投稿したユーザー : shigehiko21
「医薬品業界ってどんな仕事があるの?」
「理系じゃないと無理?将来性はある?」
このように感じている就活生も多いのではないでしょうか。
医薬品業界は、人の命や健康を支える社会的に重要な分野であり、専門性の高い職種が多いのが特徴です。一方で、営業や管理系など文系でも活躍できる職種も存在します。
この記事では、医薬品業界の職種や仕事内容、年収の目安、向いている人の特徴までをわかりやすく解説します。業界研究を進めたい方はぜひ参考にしてください。
医薬品業界とは、薬の研究・開発・製造・販売までを担う業界です。
一般的に「製薬業界」とほぼ同じ意味で使われることが多く、以下のような領域に分かれます。
・医療用医薬品(病院で処方される薬)
・一般用医薬品(ドラッグストアで購入できる薬)
また、近年はバイオ医薬品や再生医療などの分野も急速に成長しています。
新薬が世に出るまでには、長い年月と厳しい審査が必要です。
主なプロセスは以下の4つです。
・基礎研究(新しい成分の発見)
・非臨床試験(動物・細胞で安全性確認)
・臨床試験(人で効果と安全性を検証)
・承認申請・審査
開発期間は10年以上かかることも多く、成功確率も決して高くありません。だからこそ、高い専門性とチームワークが求められます。
医薬品業界には多様な職種があり、それぞれ役割が異なります。
医薬品の専門家として、調剤・服薬指導・薬歴管理などを行います。
病院や薬局で患者と直接関わる機会が多い職種です。国家資格が必須となります。
ドラッグストアなどで一般用医薬品を販売する専門職です。
比較的目指しやすい資格であり、近年ニーズが拡大しています。
医療従事者に対して医薬品の情報提供を行う職種です。
営業職に近い役割ですが、「情報提供」が中心であり、専門知識と信頼関係が重要になります。
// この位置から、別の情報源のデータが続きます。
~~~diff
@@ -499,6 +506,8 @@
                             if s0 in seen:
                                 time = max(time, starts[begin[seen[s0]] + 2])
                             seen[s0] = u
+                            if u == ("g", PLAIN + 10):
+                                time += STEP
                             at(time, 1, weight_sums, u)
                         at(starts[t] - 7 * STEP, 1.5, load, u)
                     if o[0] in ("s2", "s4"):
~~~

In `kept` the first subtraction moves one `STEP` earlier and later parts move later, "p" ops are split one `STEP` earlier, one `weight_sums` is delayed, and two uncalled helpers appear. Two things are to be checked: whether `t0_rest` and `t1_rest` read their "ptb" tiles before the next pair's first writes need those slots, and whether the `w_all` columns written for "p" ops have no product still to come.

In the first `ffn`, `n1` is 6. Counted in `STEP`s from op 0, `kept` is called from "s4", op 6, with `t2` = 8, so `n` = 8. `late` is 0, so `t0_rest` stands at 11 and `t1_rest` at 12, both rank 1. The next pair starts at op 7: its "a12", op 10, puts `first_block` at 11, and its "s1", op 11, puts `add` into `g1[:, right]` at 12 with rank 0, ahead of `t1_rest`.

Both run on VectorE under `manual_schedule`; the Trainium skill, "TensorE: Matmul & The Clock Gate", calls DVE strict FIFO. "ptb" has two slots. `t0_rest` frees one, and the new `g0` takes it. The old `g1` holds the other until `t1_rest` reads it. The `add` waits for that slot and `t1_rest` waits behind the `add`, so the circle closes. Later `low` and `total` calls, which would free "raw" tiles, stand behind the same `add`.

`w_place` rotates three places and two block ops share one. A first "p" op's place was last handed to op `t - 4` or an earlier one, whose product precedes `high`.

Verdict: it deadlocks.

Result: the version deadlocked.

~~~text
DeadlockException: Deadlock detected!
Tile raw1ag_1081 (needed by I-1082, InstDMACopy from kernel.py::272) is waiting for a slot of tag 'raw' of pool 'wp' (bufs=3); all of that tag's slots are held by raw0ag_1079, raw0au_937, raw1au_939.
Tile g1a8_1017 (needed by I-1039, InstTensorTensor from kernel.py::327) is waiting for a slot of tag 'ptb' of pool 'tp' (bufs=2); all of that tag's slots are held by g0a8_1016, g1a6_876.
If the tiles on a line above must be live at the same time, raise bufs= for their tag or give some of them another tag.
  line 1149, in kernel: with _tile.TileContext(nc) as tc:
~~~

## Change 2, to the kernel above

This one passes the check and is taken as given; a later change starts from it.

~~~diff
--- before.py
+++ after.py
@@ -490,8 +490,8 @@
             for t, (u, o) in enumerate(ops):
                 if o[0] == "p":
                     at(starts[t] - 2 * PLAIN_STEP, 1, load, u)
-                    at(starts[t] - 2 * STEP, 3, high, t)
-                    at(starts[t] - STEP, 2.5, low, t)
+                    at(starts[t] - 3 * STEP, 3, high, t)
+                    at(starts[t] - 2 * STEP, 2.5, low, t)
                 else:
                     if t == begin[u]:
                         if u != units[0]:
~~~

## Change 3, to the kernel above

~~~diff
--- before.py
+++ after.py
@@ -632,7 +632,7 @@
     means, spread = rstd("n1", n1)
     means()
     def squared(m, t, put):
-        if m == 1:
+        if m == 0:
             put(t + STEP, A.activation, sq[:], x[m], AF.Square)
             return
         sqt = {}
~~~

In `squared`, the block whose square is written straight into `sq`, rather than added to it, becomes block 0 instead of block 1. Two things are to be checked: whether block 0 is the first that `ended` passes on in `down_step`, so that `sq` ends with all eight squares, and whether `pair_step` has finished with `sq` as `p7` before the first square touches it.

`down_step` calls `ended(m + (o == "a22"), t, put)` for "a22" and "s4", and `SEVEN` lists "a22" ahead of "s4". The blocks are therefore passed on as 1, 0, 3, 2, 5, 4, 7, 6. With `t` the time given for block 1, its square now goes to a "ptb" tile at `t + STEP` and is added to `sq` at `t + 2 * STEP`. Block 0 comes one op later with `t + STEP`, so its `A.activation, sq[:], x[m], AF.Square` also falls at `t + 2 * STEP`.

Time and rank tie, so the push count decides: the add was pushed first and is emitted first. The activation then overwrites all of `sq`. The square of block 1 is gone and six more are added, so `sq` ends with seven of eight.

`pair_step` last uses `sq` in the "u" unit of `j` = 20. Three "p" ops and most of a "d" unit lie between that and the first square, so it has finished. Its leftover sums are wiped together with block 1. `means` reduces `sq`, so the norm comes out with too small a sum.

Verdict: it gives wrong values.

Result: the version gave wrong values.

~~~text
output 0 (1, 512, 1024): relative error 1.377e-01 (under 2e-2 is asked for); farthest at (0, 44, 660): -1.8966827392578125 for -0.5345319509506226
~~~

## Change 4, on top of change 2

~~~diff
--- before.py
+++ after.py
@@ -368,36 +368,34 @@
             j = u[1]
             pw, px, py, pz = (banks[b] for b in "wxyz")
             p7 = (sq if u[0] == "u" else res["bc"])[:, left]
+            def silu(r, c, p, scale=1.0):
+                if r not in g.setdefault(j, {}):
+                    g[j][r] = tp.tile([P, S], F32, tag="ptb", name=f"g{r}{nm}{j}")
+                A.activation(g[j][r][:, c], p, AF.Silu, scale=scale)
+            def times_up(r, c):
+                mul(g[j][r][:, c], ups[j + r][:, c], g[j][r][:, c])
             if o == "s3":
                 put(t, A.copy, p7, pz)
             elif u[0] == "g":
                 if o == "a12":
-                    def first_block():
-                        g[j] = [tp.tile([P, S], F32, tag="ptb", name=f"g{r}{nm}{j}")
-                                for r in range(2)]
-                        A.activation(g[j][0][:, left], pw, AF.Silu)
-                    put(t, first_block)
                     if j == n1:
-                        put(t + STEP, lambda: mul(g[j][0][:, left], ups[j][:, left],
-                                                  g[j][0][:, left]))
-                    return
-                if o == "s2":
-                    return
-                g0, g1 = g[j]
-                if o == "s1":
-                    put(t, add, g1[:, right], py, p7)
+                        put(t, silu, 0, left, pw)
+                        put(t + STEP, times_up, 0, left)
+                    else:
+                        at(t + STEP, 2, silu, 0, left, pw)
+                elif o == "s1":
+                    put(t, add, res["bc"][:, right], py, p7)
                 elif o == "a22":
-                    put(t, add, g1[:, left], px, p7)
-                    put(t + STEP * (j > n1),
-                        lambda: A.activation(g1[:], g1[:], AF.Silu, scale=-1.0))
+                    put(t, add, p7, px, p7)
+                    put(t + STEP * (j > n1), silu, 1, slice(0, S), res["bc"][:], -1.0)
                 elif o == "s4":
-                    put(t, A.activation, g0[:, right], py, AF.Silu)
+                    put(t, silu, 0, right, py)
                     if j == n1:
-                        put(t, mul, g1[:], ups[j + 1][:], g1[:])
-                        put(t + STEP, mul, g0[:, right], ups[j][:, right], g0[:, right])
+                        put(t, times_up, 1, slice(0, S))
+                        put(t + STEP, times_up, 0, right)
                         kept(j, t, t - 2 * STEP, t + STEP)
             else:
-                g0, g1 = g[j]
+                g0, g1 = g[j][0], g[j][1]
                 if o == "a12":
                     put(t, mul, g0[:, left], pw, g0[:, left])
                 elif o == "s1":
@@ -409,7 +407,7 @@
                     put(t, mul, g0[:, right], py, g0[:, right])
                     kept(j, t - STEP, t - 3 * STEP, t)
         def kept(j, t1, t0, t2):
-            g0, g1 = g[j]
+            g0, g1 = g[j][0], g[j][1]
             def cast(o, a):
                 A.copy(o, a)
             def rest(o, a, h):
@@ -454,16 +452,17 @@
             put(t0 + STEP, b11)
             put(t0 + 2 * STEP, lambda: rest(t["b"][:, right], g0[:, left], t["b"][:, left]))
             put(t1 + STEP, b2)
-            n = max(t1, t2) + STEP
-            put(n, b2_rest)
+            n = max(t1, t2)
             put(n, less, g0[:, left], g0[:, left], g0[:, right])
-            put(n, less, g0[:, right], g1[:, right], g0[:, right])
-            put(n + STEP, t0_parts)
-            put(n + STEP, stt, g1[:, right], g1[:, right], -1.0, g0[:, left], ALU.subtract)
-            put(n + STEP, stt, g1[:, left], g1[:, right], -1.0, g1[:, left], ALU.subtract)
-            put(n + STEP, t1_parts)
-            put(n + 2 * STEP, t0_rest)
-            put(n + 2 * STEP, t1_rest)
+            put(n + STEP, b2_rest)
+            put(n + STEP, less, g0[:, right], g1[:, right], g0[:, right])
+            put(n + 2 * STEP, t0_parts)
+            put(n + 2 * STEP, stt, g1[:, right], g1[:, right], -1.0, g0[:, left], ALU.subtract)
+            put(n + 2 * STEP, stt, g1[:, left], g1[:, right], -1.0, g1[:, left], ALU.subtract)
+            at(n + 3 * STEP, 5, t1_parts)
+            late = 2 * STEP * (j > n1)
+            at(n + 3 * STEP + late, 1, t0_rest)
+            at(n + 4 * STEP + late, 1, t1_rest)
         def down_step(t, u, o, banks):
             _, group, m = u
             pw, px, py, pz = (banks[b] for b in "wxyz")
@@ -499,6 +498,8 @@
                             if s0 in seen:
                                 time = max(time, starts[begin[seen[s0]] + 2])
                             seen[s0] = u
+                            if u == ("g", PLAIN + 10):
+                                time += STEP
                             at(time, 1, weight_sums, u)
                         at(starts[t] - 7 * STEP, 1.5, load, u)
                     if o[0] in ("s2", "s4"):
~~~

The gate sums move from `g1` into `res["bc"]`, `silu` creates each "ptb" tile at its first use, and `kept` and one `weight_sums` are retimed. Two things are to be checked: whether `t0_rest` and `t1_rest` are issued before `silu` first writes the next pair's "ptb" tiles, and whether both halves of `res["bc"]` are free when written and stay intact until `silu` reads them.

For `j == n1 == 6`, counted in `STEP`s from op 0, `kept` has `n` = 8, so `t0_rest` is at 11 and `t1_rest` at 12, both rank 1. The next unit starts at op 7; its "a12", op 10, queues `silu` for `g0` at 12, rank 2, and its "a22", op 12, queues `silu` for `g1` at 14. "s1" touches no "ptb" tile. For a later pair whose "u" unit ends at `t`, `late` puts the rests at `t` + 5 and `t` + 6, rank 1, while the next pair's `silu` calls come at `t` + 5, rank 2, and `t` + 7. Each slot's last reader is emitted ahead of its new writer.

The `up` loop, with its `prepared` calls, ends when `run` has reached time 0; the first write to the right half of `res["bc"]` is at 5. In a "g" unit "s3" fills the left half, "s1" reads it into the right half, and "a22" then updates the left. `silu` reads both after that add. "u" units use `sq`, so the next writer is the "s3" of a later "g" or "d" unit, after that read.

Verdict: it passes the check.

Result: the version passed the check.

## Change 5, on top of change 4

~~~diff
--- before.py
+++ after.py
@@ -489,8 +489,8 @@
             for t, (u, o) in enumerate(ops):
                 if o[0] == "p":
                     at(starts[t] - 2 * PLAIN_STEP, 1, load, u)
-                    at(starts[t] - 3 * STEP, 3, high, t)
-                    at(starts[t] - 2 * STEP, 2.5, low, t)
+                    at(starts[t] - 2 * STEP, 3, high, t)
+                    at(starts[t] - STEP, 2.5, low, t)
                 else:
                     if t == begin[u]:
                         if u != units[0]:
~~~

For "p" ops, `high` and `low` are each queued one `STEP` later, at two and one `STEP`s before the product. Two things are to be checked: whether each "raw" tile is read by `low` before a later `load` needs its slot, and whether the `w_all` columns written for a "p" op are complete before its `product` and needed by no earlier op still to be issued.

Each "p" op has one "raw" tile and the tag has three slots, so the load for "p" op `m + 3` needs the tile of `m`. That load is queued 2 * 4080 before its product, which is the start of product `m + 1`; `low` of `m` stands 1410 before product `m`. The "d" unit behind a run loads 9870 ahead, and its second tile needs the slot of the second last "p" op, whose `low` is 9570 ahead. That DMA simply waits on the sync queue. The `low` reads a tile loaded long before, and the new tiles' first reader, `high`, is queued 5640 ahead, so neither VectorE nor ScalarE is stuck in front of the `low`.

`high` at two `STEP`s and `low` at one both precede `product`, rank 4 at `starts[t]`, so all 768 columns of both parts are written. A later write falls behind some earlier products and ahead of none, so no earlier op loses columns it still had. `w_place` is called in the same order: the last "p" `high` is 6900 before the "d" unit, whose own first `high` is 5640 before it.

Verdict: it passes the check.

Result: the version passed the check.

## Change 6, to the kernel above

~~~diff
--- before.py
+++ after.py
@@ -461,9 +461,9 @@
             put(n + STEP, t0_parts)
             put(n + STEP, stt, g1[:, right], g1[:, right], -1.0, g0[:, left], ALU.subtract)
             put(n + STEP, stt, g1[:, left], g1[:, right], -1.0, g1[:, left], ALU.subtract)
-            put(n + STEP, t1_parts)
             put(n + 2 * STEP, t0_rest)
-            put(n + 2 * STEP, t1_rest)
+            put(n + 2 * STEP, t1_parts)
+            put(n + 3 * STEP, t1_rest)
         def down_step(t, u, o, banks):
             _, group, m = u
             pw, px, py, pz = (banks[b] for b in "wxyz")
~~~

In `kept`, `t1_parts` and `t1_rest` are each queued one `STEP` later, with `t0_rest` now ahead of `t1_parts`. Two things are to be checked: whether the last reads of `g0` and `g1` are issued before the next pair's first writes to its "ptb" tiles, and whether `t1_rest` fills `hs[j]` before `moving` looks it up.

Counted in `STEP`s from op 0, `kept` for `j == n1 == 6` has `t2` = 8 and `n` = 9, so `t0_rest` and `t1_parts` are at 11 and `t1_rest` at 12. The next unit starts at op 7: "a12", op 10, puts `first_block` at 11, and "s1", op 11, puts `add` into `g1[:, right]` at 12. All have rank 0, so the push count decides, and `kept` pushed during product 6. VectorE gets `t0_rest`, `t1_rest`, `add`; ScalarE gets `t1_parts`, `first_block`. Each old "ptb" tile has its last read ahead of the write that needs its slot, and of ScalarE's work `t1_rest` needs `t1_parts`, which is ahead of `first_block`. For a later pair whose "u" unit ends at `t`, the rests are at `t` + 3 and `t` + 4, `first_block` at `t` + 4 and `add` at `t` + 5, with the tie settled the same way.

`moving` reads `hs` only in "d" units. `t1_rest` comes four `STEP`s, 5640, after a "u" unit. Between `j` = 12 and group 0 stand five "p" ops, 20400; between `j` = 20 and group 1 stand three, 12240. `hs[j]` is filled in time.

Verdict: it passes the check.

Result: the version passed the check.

医師に対して科学的・中立的な情報を提供する職種です。
MRとの違いは「販売目的ではない点」で、より専門性の高いポジションといえます。
新薬を生み出すための研究を行う職種です。
化学・生物・薬学などの専門知識が必要で、理系人材の代表的なキャリアです。
治験が適切に行われているかを監視・管理する職種です。
医療機関と製薬企業の橋渡し役として重要な役割を担います。
医療機関側で治験をサポートする職種です。
被験者対応やスケジュール調整など、現場を支えるポジションです。
医薬品の製造や品質を維持するための重要な職種です。
・生産技術:製造工程の設計や効率化
・品質管理:製品の安全性・品質のチェック
どちらも「ミスが許されない」責任の大きい仕事です。
医薬品業界は、全体的に年収水準が高い傾向にあります。
目安としては以下の通りです。
・MR、MSL:700万円前後
・薬剤師:500〜600万円前後
・研究開発:500万円台後半
・CRA:500万円前後
・品質管理、生産技術:400〜500万円
企業規模や経験、専門性によって大きく差が出る点も特徴です。
医薬品業界は今後も成長が期待される分野です。
その理由は主に3つあります。
日本をはじめ世界的に高齢化が進んでおり、医薬品の需要は拡大しています。
近年はAIを活用した創薬や、ビッグデータによる研究効率化が進んでいます。
これにより、開発スピードの向上が期待されています。
新興国を中心に医療需要が高まっており、海外展開も活発です。
魅力の多い業界ですが、以下のような厳しさもあります。
・就職難易度が高い(専門性重視)
・継続的な学習が必要
・法規制の理解が必須
特に薬機法などの法規制は頻繁に改正されるため、常に知識のアップデートが求められます。
医薬品は人の命に関わるため、ミスが許されません。
正確性と責任感は必須の資質です。
医師や研究者、患者など多くの関係者と関わるため、伝える力・調整力が重要です。
医療・薬学の分野は進化が早く、継続的な学習が欠かせません。
新しい知識を吸収する姿勢がある人に向いています。
医薬品業界は職種ごとに求められるスキルや働き方が大きく異なります。
・研究で専門性を極めたい
・営業や情報提供で人と関わりたい
・医療現場で直接貢献したい
このように、自分の興味や強みに合わせて職種を選ぶことが大切です。
医薬品業界は決して簡単に入れる業界ではありませんが、その分やりがいも大きく、社会貢献性の高い仕事です。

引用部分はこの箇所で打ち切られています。